(Stored records)
####
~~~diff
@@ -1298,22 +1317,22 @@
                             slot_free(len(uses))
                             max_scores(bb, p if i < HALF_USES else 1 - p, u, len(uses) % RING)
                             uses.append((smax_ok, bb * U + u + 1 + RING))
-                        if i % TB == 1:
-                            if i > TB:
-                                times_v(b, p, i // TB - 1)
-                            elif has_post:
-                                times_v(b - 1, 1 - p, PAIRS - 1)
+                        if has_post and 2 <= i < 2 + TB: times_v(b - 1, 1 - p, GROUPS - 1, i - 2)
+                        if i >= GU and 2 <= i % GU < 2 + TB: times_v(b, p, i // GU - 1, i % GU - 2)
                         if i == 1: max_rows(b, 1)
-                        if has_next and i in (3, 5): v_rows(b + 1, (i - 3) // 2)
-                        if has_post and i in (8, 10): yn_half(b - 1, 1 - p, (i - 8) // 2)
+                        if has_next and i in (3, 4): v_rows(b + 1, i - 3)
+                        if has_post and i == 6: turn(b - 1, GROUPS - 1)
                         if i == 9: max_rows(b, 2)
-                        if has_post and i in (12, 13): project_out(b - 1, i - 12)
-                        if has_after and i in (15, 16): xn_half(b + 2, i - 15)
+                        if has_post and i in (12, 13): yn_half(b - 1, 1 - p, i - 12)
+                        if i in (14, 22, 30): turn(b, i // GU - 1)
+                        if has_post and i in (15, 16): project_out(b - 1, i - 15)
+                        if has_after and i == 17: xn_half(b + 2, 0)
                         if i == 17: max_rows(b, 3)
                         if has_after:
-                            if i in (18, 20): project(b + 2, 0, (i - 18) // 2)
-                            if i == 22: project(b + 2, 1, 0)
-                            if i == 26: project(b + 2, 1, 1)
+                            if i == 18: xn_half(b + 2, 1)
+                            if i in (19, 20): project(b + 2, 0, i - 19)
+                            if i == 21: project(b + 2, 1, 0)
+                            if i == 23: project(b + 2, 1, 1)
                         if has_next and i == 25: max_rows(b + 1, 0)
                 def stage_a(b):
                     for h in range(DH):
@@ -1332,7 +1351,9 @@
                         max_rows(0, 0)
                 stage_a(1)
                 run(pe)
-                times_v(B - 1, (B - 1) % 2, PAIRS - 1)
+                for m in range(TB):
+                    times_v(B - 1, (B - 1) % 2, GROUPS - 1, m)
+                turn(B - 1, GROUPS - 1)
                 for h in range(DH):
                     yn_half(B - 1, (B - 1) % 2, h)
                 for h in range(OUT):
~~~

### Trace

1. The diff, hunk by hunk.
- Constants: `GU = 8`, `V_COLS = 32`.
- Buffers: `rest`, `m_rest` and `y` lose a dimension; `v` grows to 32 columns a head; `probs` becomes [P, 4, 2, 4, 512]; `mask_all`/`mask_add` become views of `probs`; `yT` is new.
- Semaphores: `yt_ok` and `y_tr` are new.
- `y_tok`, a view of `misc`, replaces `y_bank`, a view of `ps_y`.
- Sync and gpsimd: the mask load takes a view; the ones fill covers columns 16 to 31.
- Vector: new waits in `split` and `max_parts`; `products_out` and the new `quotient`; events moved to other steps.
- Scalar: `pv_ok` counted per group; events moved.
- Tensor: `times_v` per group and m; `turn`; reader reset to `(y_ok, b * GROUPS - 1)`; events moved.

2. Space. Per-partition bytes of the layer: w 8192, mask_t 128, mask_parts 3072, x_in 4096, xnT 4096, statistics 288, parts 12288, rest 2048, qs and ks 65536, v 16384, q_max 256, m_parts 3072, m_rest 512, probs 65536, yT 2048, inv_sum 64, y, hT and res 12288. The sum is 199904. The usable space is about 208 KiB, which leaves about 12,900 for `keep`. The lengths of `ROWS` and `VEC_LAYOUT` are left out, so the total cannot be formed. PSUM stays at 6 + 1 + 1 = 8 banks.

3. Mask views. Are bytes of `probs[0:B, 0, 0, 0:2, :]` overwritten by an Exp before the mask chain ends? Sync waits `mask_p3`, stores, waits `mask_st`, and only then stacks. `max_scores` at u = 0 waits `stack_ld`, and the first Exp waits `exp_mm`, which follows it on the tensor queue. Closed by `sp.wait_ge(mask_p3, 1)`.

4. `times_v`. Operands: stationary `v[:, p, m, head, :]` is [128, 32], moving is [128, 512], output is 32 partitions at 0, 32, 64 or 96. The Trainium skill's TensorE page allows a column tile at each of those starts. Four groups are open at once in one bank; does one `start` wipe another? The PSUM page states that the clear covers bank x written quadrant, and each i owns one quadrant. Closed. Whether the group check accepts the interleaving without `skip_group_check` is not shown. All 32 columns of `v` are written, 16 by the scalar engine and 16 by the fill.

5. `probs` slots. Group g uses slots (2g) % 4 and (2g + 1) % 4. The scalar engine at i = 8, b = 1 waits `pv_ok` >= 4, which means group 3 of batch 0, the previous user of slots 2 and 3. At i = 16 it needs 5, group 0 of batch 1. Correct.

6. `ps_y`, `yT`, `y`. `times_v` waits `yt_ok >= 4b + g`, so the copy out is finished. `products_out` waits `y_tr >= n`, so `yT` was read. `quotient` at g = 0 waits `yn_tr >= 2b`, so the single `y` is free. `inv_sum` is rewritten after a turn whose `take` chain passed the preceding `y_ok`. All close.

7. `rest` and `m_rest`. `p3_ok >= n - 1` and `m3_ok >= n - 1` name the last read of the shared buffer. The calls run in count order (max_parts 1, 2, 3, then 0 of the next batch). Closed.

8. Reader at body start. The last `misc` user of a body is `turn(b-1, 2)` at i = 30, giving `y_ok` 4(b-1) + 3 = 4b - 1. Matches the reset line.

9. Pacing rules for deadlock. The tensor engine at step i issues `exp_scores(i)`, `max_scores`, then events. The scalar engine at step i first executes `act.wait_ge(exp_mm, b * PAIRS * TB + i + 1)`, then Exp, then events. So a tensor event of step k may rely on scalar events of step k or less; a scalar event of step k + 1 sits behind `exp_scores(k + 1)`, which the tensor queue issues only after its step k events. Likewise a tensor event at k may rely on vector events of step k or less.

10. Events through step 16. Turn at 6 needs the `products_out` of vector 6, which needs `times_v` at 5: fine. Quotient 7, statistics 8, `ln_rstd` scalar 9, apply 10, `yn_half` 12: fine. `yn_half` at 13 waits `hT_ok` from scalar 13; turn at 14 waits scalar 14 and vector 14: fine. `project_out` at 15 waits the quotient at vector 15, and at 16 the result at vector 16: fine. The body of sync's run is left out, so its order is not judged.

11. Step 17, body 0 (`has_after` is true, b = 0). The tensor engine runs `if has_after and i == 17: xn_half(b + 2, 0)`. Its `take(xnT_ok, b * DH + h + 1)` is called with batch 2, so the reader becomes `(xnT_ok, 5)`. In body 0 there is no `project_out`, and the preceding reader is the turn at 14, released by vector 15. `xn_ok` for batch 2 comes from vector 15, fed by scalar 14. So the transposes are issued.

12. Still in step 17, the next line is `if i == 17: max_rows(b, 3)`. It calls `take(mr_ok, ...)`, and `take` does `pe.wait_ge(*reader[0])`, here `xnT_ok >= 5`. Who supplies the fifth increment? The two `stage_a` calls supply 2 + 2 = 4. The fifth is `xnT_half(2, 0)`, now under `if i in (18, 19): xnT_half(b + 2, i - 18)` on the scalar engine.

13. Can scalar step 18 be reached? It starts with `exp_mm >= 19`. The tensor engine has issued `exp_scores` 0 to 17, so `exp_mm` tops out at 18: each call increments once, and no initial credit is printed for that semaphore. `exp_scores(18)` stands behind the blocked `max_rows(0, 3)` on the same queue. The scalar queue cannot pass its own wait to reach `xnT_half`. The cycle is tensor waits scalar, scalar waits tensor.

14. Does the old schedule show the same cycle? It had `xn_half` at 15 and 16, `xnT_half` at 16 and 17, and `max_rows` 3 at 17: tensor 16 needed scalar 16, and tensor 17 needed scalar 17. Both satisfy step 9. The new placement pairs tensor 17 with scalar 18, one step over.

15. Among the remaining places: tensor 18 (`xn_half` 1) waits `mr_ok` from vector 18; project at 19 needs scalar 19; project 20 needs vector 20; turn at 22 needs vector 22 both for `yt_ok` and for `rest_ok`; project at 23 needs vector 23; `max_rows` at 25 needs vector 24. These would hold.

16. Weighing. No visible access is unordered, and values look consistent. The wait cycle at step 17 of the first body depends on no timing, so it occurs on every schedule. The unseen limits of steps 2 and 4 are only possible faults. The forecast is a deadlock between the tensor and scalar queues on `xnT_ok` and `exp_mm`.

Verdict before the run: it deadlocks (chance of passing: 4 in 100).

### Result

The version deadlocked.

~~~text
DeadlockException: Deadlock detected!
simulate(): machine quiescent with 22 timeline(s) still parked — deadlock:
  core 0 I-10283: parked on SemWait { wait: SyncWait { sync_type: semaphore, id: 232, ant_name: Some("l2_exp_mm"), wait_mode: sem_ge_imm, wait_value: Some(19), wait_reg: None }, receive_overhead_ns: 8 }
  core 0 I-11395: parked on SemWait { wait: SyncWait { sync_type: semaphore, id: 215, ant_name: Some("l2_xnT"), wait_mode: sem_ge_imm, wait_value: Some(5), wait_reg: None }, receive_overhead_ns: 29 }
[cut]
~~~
####
▶ [Problem description]: The answer must be a single number: how many lines of the data hold the word "user".

▶ [Written reply]: 2